Usually such a parsing process should be conducted using some sort of parser, whose mathematical description can be automas like [Brill]. When you tried to parse it by hand, it usually introduces unwanted bias that is not analyzable.

I have verified with the Kolmogorov-Smirnov Test all my assumptions concerning distribution of variables

When you try to test all your assumptions, did you carry out the KS test over all variables or just variables separately? I have to admit that this is the first time I saw KS test on a stochastic process model so I was curious how you carry out your test?

...is it possible to calibrate the above model to find out how many conversations there are in this chat and when a conversation ends / starts, or are there to many parameters in the model, which need to be estimated?
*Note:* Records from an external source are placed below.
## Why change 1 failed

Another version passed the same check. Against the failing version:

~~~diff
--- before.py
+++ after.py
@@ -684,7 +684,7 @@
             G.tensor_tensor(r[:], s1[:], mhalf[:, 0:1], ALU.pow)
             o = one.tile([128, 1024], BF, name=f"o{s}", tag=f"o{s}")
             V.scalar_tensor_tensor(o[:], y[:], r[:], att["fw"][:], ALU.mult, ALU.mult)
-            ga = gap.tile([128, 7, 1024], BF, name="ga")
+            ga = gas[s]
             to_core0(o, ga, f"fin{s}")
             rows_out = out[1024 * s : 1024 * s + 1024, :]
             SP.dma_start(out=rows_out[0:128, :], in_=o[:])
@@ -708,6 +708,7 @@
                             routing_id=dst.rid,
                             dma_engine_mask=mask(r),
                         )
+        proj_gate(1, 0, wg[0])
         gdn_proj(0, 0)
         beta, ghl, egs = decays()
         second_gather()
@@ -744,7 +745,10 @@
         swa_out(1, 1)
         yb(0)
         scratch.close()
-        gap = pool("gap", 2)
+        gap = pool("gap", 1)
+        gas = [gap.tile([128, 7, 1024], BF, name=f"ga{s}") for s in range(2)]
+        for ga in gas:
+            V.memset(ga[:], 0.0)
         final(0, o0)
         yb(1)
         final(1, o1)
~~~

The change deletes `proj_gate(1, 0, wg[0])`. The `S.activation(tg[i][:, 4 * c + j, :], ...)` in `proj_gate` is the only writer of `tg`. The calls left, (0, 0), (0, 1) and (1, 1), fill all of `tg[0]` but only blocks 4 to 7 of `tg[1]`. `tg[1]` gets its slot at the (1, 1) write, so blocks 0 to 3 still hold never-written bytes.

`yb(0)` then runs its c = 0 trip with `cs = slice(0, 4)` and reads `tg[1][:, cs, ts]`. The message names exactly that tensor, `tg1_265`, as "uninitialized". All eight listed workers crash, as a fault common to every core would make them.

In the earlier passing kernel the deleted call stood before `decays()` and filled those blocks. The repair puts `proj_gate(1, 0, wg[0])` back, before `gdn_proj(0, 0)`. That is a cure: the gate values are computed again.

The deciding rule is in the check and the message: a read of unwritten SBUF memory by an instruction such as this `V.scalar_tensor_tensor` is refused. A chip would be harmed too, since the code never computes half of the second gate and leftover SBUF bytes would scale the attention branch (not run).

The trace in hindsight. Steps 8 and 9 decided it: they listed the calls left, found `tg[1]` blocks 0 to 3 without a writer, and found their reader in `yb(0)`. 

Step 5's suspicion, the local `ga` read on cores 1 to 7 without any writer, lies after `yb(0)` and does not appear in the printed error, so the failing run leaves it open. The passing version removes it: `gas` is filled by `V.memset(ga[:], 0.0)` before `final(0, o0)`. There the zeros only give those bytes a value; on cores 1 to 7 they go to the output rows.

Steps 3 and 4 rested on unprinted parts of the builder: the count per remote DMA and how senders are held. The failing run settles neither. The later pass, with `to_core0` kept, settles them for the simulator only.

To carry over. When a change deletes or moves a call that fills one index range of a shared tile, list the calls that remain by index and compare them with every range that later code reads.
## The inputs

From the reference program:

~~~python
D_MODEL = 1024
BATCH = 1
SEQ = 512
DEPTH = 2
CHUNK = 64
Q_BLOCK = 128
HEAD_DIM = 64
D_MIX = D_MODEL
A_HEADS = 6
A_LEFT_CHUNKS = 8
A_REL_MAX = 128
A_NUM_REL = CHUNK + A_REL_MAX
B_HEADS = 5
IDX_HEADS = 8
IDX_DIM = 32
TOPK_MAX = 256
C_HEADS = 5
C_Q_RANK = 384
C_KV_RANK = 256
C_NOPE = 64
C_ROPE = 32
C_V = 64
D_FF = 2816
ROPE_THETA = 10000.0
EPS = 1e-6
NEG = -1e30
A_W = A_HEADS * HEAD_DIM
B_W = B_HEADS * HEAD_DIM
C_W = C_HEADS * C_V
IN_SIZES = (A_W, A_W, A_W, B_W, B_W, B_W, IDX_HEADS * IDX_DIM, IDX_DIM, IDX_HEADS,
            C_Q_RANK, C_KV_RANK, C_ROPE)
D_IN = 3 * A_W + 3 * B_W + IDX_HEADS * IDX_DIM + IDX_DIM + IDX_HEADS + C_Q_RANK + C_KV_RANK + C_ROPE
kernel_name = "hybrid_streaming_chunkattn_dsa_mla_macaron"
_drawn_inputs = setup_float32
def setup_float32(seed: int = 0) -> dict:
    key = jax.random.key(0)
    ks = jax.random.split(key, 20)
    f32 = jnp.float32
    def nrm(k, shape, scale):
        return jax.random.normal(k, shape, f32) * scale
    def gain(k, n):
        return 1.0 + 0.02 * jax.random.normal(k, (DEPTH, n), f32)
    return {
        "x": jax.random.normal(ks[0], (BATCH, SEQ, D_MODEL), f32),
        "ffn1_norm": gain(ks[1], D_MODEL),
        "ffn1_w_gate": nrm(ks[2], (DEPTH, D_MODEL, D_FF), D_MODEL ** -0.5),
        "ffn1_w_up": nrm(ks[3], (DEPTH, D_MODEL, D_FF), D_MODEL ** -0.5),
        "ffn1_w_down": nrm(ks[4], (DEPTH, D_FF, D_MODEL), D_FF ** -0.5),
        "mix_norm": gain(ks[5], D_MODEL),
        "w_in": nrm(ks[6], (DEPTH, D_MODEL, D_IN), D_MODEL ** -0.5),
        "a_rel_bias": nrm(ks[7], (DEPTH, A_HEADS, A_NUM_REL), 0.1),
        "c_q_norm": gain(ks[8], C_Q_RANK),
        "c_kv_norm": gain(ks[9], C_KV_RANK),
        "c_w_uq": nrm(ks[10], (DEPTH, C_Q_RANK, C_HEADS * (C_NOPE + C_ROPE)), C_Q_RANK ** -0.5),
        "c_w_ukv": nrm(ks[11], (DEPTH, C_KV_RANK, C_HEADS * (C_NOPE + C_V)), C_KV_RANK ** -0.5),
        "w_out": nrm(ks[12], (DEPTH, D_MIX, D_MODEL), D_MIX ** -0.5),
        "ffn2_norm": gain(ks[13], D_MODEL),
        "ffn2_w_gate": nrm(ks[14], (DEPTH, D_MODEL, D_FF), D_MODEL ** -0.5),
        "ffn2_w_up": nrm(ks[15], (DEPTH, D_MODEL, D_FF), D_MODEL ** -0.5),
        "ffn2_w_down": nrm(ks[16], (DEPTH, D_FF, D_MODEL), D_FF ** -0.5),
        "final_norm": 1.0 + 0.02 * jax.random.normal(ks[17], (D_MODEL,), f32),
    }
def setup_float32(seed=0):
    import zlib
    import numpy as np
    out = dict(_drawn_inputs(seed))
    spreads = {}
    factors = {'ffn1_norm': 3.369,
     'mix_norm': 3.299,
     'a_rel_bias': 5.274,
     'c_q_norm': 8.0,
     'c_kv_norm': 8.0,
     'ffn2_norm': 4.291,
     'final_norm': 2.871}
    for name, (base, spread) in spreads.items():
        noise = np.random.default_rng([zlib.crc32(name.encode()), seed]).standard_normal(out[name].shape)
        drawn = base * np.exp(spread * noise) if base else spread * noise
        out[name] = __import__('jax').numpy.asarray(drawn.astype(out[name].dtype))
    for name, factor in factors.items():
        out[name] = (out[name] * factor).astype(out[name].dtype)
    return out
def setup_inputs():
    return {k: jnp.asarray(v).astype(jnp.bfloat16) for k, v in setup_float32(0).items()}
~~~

I think a more appropriate model is some sort of Bayesian model using Dirichlet process prior with the number of conversations as a variable; in that way you can use stick-breaking process/beta process with flexible choice of base measures.

And this nonparametric Bayesian model is capable of catching the change of break intervals of "switch of topics" better than estimating $\lambda$'s jointly by allocating new conversations to new urns with new base measure.

Also, this model will catch the rare events relatively well. Say if you got a long break after you sent a message to a lady; Nested Poisson process will generally rule out the possibility that the conversation is still going on, while the Dirichlet mixture model will still retain a relatively small possibility that the conversation is going on...one of "heavy-tail" phenomena [Hong et.al] that indicates the Poisson model is inappropriate.

Those empirical statistics clearly indicate the invalidity of Poisson process in mimicking the human dynamics in many real-life systems.[Hong et.al]

[Brill]Brill, Eric. "Automatic grammar induction and parsing free text: A transformation-based approach." Proceedings of the workshop on Human Language Technology. Association for Computational Linguistics, 1993.

[Hong et.al]Wei, Hong, et al. "Heavy-tailed statistics in short-message communication." Chinese Physics Letters 26.2 (2009): 028902.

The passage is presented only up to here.